All aboard! Two Scenic Loop homes boast peculiar treasures

  

BEXAR COUNTY – Nestled among the pecan trees, two Scenic Loop homes boast treasures that are off the rails. One conceals an old San Antonio streetcar, and the other stops passersby in their tracks.

“We’re going to restore them inside, back to their period, grace and glory,” said Mike Robare, the enthusiastic owner of an old train dining car and two cabooses.

They’re a curious sight because trains don’t even run through the neighborhood. Two entrepreneurs brought them to the property back in the late 1980s, according to Robare.

“They were going to build a restaurant and just really never got to it,” he said.

Robare bought the acreage and the trains a few years ago, but his fascination with the railcars goes way back.

“I first saw them in 1993 when I moved here to San Antonio and fell in love with the whole concept and thought, ‘Wow, what crazy person owns these?’” Robare said. “Well, fast forward almost 30 years, I’m that crazy guy, I guess.”

Imaginative is more like it.

“I knew the day I bought these,” he said. “I literally went home that night and drew this house.”

The house is a showstopper, designed so it appears that the train is pulling into the station.

Mike Robare’s home is designed so it appears that the train is pulling into the station. (Copyright 2024 by KSAT – All rights reserved.)

Robare is a custom homebuilder. While the “train house” was his residence for a while, it is now becoming his showroom and office.

The interior design is what he calls industrial light.

“We really tried to keep that train station, that depot vibe,” he said.

The property is an attention-grabber.

“If a hundred people have stopped by to look and take pictures, I’d be lying,” Robare said. “It’s more than that.”

He’s already begun work restoring the blue and red cabooses.

“I’ve taken them right down to the studs,” he said. He plans to turn the cabooses into bedrooms and the dining car into a kitchen and long, narrow living room.

Mike Robare’s home is designed so it appears that the train is pulling into the station. (Copyright 2024 by KSAT – All rights reserved.)

Robare does not describe himself as a train buff.
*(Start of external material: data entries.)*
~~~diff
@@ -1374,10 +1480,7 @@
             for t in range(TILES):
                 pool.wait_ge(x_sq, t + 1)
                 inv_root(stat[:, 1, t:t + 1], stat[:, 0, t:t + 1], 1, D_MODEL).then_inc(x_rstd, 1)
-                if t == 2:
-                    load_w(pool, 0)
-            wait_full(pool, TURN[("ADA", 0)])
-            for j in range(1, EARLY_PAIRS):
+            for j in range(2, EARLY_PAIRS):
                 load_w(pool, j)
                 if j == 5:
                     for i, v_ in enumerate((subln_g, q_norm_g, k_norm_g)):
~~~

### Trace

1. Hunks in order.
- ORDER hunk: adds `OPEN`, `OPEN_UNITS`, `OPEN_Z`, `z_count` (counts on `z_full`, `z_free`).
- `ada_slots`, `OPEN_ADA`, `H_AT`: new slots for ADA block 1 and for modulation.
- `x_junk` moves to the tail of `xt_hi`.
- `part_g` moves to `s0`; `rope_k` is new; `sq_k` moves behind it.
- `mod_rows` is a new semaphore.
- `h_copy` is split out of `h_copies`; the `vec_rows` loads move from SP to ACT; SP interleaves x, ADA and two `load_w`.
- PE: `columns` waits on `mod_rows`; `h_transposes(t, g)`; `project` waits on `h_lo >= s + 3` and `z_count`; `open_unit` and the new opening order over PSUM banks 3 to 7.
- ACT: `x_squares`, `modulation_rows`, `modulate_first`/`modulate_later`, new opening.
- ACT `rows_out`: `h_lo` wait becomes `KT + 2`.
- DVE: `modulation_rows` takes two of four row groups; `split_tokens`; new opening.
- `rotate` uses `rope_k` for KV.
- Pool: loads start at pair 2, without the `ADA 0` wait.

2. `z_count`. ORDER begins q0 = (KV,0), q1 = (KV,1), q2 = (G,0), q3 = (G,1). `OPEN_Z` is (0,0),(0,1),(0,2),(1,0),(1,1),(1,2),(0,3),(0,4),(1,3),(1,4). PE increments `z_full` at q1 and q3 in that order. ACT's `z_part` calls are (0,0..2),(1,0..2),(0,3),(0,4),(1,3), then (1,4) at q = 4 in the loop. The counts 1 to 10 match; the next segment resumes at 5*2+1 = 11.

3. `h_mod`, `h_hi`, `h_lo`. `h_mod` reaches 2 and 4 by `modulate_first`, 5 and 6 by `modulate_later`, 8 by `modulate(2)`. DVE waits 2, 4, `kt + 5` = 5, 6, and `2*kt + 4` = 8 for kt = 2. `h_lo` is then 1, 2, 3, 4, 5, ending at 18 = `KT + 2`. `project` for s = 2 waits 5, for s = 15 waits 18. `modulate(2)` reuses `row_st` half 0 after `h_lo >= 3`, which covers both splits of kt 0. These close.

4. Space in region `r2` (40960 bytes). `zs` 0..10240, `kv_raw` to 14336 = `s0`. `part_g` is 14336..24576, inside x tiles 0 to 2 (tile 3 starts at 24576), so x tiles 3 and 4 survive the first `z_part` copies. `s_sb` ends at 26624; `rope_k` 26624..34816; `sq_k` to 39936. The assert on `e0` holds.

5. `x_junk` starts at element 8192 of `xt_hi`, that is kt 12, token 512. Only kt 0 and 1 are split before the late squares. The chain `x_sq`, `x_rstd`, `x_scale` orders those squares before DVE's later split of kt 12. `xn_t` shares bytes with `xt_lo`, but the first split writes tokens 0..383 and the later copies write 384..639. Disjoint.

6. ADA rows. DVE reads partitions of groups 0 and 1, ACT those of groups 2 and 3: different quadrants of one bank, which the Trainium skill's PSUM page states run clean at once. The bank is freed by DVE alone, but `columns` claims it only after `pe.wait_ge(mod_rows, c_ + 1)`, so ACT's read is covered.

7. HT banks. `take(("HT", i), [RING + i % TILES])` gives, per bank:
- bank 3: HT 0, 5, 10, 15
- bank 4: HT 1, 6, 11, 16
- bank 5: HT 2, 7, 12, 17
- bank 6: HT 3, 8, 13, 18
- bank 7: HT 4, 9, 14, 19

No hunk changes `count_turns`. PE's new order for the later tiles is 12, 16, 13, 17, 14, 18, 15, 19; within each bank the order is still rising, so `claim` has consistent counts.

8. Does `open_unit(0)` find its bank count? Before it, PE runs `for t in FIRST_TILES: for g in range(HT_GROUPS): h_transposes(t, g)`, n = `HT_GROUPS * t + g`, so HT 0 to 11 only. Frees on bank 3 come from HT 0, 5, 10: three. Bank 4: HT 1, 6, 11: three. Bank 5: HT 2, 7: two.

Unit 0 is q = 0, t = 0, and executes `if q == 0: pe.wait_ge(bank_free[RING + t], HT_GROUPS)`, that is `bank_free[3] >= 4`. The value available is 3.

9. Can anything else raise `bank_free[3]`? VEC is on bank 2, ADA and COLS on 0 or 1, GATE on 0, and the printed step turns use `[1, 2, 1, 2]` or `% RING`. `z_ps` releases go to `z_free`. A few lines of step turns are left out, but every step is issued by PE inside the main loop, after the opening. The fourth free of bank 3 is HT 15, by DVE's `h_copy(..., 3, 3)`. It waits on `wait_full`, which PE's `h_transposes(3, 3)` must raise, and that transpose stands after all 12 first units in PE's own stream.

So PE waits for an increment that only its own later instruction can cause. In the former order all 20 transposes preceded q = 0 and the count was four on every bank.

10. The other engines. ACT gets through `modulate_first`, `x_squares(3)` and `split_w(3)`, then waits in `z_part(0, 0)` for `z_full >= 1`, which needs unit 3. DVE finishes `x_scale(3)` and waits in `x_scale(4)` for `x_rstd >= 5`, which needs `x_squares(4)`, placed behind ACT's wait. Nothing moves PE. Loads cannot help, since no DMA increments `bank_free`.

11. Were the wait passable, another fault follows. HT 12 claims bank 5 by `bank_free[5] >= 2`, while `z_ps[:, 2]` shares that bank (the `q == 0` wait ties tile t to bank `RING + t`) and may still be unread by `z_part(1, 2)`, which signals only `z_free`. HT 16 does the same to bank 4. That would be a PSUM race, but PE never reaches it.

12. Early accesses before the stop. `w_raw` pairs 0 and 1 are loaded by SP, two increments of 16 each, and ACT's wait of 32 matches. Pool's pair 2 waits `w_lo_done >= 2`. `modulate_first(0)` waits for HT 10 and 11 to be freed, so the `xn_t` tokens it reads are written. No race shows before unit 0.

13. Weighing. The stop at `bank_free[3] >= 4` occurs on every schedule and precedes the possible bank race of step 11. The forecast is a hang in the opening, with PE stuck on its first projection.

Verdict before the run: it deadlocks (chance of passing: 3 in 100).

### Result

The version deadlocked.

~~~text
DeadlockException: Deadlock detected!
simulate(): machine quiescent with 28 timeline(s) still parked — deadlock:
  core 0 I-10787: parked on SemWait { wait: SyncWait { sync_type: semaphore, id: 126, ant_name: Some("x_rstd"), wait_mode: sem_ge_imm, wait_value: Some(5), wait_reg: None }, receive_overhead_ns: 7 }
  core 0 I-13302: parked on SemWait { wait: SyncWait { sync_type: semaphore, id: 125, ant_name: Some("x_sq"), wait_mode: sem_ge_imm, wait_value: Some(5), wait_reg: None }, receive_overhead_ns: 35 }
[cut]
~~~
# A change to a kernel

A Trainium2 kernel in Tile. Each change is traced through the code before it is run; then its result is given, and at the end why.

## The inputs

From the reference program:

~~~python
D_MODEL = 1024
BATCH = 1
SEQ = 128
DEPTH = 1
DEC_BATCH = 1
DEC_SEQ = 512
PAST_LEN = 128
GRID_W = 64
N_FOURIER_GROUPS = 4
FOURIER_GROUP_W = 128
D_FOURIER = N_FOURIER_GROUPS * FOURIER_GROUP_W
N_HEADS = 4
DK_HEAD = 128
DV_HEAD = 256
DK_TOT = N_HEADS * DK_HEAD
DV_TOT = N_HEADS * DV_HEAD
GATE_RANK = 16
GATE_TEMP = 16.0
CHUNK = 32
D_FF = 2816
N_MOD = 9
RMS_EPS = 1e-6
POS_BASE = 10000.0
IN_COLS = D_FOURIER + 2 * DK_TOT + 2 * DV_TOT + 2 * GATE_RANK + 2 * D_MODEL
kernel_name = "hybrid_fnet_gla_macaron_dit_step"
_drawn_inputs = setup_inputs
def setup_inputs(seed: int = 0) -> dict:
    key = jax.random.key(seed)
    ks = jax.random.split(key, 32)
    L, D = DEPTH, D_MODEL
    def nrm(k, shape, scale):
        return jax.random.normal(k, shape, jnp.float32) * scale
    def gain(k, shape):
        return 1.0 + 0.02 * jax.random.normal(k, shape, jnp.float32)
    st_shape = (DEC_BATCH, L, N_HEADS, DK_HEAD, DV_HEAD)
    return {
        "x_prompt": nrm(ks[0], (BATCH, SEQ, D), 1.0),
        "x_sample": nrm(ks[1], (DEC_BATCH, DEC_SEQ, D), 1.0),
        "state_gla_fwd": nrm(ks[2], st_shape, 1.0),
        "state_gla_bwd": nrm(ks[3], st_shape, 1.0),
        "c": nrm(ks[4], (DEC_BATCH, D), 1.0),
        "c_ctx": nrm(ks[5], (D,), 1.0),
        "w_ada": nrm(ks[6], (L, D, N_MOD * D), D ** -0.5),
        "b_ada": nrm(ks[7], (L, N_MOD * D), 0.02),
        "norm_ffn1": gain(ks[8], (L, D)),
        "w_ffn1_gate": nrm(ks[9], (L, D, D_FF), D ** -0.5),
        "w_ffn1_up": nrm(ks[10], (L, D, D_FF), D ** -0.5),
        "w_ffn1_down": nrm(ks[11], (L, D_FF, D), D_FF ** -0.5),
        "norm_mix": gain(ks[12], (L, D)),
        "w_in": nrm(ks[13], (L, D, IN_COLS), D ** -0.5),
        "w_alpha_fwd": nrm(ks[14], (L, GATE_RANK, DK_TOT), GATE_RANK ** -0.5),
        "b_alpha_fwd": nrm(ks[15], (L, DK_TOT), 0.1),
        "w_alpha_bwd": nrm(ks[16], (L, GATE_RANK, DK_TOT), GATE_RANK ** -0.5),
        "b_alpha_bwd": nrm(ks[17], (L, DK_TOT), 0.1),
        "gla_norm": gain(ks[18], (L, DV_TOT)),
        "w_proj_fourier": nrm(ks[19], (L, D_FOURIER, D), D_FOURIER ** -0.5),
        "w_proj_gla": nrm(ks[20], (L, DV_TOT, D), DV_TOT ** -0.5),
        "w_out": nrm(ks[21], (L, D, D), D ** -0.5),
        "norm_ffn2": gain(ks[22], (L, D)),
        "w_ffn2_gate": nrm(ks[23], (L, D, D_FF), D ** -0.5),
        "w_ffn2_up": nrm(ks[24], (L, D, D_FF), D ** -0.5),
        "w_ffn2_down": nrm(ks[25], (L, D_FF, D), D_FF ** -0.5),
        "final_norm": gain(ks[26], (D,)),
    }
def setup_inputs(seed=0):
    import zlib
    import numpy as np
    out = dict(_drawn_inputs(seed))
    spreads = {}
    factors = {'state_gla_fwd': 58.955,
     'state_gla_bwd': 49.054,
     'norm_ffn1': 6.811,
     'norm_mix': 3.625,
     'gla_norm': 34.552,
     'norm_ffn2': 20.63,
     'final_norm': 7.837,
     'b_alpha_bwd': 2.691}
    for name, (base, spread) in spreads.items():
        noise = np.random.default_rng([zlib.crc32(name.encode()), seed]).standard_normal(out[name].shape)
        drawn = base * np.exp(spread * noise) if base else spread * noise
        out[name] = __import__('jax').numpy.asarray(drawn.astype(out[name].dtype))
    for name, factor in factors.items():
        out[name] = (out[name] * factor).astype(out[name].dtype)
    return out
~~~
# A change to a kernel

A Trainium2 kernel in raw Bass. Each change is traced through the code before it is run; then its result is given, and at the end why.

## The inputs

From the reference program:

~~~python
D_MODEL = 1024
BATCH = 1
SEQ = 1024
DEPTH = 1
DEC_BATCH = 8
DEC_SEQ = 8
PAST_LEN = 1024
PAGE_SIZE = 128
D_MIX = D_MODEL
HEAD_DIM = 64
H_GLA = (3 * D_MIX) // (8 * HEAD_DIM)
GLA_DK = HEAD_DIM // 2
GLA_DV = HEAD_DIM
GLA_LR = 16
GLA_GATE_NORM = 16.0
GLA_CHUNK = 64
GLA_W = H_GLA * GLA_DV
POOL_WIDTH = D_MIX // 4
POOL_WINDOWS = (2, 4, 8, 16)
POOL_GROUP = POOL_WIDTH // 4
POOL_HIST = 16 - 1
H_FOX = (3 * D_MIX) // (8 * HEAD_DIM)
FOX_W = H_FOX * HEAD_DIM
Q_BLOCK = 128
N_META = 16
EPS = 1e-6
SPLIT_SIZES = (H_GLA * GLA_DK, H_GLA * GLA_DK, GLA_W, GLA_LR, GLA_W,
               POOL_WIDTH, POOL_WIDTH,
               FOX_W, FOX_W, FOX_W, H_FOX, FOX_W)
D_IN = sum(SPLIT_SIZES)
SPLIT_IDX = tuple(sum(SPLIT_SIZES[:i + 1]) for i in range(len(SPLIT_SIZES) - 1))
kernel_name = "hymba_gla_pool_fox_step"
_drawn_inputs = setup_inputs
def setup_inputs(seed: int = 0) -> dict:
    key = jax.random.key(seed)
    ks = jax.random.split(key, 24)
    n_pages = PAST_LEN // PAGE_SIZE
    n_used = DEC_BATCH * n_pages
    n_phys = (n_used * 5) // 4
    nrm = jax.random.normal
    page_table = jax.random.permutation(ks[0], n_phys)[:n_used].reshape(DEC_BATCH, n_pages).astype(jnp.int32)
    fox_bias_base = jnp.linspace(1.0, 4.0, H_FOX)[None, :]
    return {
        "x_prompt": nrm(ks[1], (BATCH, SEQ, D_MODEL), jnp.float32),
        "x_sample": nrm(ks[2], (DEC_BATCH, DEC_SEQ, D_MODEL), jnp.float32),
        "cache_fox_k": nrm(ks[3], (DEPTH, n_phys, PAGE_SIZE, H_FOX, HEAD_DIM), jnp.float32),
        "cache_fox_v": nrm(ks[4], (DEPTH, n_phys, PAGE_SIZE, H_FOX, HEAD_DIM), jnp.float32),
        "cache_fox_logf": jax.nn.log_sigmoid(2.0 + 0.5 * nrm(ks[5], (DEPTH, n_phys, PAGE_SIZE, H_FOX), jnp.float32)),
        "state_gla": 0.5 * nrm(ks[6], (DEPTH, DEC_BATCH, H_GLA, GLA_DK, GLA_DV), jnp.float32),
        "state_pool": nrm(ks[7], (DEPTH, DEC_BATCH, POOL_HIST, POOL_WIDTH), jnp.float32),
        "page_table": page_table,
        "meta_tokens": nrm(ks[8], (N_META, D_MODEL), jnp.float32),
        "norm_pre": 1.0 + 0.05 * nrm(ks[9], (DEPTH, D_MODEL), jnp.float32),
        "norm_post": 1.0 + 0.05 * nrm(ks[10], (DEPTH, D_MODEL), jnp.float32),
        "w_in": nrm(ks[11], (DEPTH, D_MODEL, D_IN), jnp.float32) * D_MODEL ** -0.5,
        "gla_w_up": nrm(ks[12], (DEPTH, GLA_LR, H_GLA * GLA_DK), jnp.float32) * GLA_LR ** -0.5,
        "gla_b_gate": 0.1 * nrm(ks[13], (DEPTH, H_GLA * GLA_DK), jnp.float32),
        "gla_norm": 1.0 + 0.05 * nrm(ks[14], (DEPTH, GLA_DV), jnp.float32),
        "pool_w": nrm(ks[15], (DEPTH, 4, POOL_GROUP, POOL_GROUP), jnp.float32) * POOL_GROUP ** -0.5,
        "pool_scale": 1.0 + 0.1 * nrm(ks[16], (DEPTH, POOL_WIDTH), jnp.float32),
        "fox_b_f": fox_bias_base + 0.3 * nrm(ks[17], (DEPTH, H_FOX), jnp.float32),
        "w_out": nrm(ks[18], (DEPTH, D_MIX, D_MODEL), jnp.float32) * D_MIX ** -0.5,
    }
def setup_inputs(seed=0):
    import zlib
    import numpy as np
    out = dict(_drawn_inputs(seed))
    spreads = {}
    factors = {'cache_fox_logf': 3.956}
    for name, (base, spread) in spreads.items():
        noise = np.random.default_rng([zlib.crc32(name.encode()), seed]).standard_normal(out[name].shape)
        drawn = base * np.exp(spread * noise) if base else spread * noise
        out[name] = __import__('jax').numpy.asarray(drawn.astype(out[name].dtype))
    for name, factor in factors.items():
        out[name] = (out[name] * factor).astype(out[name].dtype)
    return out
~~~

So why do this?

“I see a lot of things being torn down that probably shouldn’t go away,” he said. “I think part of America, we’re losing touch with who we were, where we came from a little bit.”

Around the bend, Cat Olin’s 1,600-square-foot house harbors a hidden treasure — an old trolley car.

“As I was told by the previous owner, this was brought out here for $100 in 1933,” she said.

The house was built two decades later and is actually attached to the streetcar, now a room with a nostalgic groove.

“The wood in here is made of mahogany,” Olin said.

Rich wood, antique glass with visible waves, and even the push buttons to request a stop remain. It’s like stepping back in time, back to the early 1900s.

That’s when Olin’s St. Louis-built streetcar traversed the streets of downtown San Antonio, until the 1930s when electric streetcars got kicked to the curb in favor of buses.

Once the streetcar was relocated to the remote woods, Olin says it was used by hunters as a hangout.

Later, it was built into a residence. The streetcar’s doors were removed and installed as windows at the front of the house. Olin bought it a few years ago.

“I have a history of living in interesting homes,” she said.

“If I had all the money in the world, I would expose the outside of it. I’m dying to know what the exterior of it really looks like,” she said.

The old trolley car in Cat Olin’s house likely looked like this in its heyday. (Courtesy, John Kight Transportation Collection Papers, UTSA Libraries Special Collections)

The interior is definitely unique. It’s not every home that has a refrigerator at the head of an antique streetcar.

“Wow, cool, amazing” are just some of the reactions Olin said she receives from visitors.

Both Olin’s streetcar and Robare’s train cars have reached their final and unexpected destinations.

And, both owners said they intend to one day turn their properties into short-term rentals to share their treasures with others.